Note each line of the entries that includes "xcount". Then copy those lines.
══════════════════════════════
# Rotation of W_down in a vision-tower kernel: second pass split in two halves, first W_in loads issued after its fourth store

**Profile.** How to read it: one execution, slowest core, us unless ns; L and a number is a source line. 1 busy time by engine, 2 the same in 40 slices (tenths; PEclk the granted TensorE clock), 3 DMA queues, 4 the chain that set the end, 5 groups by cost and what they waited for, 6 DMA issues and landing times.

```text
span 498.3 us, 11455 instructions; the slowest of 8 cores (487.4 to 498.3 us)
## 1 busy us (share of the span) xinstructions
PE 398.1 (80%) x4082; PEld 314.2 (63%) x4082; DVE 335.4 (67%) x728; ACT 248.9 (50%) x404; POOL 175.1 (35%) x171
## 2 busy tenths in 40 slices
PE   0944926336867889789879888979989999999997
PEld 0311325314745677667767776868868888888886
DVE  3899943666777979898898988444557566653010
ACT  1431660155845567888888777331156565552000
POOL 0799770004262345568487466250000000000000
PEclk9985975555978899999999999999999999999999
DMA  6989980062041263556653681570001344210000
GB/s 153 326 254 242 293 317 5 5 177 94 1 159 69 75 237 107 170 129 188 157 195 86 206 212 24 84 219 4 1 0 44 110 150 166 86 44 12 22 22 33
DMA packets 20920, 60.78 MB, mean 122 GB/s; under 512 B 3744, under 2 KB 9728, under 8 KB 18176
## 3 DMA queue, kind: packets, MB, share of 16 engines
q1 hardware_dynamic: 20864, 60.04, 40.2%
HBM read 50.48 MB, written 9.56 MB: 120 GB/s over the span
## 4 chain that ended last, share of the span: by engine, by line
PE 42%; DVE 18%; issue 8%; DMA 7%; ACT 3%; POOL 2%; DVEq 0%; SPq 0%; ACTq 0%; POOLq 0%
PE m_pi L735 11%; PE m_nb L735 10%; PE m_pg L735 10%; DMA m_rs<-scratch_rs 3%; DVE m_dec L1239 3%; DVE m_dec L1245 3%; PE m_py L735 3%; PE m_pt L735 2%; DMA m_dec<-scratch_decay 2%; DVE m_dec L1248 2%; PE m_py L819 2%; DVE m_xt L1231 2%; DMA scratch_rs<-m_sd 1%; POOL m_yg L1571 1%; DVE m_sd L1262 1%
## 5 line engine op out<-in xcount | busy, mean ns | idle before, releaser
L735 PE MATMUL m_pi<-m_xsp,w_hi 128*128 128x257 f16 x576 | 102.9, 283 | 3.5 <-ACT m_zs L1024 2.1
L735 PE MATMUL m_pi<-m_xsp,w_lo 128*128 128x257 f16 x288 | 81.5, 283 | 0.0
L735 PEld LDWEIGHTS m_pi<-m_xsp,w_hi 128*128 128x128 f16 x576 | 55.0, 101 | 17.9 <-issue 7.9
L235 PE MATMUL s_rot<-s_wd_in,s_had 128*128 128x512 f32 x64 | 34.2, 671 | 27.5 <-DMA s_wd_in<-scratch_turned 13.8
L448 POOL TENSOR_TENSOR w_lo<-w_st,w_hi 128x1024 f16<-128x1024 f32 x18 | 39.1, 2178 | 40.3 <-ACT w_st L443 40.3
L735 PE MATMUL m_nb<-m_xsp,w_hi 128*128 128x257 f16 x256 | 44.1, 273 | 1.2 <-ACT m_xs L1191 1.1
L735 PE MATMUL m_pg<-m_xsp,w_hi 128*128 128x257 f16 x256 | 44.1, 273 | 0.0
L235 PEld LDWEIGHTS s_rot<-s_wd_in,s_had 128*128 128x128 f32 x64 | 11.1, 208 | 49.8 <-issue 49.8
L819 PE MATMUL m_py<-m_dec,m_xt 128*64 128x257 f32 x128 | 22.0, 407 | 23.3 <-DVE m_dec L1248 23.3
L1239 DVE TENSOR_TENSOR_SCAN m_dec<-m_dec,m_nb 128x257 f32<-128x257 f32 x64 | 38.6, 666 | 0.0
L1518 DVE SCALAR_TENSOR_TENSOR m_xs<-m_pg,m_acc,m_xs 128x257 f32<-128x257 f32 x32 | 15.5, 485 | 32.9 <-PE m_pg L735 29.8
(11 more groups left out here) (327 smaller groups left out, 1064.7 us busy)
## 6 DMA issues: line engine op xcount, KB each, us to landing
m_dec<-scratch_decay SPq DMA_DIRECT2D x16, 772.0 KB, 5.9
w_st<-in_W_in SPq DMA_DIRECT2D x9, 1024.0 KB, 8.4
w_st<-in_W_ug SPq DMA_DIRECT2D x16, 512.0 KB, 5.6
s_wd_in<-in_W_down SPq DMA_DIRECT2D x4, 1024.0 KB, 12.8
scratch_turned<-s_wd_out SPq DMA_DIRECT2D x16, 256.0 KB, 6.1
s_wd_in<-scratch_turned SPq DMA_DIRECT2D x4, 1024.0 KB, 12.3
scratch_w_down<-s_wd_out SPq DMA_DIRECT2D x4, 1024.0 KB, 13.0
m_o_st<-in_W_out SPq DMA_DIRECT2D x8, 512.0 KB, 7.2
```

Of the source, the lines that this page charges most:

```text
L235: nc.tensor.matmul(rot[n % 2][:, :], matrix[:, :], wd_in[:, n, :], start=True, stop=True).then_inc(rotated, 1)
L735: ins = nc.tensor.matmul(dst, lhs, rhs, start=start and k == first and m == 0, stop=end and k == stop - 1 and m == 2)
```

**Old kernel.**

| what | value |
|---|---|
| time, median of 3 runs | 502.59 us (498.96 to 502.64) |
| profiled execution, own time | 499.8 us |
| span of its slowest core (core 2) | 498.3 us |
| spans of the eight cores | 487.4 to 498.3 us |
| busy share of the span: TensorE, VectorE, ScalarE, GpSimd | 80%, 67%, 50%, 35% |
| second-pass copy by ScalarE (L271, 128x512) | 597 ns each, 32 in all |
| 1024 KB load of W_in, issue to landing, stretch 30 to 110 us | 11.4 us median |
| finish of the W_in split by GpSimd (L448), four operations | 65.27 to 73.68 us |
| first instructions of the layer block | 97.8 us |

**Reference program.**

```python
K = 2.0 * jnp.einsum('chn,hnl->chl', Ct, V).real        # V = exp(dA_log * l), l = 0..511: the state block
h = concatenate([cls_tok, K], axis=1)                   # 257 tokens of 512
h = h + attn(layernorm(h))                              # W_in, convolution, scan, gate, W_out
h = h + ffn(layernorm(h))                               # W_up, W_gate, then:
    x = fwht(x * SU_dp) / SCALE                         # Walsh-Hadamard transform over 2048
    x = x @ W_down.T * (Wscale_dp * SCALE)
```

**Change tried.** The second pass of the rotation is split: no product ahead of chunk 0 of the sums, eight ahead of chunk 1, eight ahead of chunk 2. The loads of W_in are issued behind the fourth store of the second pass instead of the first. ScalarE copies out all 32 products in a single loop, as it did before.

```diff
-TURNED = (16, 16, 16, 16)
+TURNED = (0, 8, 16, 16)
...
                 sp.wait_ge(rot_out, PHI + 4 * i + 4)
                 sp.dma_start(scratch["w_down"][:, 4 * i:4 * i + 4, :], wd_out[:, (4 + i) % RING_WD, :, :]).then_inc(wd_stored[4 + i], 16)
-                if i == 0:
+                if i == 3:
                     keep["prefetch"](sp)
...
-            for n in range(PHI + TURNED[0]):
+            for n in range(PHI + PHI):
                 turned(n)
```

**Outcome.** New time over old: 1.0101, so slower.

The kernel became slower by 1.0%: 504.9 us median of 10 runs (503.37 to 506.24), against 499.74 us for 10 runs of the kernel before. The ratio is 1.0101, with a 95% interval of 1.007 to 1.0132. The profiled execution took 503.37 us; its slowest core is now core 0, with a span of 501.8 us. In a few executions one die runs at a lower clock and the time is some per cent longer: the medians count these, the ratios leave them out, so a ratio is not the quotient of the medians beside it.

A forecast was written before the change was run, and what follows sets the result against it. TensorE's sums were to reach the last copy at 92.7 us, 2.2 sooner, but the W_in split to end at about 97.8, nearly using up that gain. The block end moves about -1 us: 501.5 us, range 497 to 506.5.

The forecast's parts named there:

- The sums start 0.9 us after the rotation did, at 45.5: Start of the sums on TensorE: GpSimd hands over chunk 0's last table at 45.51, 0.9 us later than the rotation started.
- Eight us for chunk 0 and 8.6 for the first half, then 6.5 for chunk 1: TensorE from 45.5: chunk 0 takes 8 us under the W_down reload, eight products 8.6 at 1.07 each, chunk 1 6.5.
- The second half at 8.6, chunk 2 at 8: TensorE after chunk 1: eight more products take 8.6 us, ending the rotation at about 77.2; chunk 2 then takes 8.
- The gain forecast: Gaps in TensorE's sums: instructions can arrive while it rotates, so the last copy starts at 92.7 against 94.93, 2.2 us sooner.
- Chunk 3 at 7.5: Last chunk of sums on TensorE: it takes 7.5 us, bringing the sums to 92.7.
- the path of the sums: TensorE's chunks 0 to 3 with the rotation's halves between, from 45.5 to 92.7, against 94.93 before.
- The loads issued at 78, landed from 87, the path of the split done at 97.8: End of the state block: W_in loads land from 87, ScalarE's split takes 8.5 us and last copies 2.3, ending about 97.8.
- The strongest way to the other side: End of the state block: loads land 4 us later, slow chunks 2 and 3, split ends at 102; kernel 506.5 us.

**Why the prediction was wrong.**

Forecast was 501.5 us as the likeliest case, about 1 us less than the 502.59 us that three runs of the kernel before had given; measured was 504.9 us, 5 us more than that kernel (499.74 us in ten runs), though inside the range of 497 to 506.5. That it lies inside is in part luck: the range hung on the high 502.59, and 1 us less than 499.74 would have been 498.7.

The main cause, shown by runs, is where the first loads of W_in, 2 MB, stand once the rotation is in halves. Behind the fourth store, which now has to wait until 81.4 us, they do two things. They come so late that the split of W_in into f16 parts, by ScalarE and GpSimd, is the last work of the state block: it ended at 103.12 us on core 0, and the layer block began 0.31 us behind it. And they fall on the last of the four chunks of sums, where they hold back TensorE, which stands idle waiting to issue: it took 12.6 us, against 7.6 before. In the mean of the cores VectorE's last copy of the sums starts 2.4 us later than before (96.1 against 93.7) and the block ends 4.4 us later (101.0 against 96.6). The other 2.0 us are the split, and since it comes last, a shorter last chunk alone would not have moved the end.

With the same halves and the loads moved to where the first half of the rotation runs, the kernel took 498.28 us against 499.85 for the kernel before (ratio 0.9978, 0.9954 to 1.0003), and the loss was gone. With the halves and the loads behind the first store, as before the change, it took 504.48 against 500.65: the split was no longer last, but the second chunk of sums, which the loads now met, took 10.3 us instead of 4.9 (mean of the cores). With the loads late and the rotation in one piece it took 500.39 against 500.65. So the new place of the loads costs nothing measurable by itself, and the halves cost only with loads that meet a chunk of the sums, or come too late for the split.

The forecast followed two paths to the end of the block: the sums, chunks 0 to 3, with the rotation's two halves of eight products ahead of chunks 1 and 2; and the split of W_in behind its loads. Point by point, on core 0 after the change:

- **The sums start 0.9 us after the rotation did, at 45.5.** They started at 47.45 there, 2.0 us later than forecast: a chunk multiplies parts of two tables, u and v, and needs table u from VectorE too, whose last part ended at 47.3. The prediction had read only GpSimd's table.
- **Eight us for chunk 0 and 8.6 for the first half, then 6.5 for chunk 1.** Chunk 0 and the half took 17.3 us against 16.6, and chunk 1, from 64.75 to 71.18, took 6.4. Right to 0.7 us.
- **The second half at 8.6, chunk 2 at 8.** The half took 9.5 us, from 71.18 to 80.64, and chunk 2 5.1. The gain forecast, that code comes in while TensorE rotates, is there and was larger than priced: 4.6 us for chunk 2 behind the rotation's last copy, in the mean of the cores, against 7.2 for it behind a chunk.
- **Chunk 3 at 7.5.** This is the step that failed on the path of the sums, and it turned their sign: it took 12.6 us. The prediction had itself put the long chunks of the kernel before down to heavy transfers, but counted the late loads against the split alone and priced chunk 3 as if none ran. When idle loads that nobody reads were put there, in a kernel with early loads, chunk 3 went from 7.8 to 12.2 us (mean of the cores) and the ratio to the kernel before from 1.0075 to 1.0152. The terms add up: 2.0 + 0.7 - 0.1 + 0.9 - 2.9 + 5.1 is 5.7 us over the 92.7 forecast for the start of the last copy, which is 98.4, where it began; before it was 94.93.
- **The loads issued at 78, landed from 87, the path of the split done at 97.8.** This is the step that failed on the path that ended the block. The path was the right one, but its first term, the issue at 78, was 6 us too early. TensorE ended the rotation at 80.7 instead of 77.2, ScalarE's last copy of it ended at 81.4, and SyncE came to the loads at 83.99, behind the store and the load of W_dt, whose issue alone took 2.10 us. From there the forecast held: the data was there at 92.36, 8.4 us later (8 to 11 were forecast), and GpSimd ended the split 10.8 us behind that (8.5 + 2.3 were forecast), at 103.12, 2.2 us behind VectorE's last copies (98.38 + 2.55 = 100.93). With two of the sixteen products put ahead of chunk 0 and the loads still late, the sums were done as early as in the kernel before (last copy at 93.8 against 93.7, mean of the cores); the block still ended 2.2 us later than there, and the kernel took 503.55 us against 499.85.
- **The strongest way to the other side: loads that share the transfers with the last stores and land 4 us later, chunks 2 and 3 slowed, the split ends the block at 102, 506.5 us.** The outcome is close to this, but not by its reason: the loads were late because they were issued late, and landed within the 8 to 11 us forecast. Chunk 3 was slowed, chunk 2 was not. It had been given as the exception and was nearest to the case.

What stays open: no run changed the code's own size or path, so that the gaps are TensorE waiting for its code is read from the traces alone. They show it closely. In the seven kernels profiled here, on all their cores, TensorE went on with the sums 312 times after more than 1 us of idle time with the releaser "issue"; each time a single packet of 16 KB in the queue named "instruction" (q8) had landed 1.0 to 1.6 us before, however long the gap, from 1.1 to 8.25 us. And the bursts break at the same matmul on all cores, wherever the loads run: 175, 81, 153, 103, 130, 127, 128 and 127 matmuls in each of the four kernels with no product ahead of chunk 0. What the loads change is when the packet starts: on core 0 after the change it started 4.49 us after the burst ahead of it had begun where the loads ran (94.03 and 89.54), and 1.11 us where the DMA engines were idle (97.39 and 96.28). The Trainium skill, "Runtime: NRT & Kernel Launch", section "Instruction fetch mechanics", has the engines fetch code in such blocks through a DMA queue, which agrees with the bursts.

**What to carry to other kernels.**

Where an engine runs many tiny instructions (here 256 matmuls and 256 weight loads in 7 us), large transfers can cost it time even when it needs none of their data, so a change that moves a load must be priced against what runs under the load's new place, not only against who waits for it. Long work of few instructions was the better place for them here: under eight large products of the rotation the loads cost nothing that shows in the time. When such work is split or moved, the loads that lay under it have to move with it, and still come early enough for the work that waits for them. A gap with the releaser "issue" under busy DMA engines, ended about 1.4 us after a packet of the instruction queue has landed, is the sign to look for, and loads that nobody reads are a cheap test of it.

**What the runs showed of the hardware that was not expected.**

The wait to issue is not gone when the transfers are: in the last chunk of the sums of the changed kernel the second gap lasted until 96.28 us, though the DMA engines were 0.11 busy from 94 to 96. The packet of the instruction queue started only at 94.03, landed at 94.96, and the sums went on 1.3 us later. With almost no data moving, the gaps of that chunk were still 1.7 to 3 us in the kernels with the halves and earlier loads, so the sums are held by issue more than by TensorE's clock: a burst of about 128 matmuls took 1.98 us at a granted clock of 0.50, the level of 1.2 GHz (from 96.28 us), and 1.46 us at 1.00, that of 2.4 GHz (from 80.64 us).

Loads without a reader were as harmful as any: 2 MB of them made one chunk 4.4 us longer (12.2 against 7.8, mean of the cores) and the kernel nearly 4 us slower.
══════════════════════════════
## Answer for the task
## 5 line engine op out<-in xcount | busy, mean ns | idle before, releaser
## 6 DMA issues: line engine op xcount, KB each, us to landing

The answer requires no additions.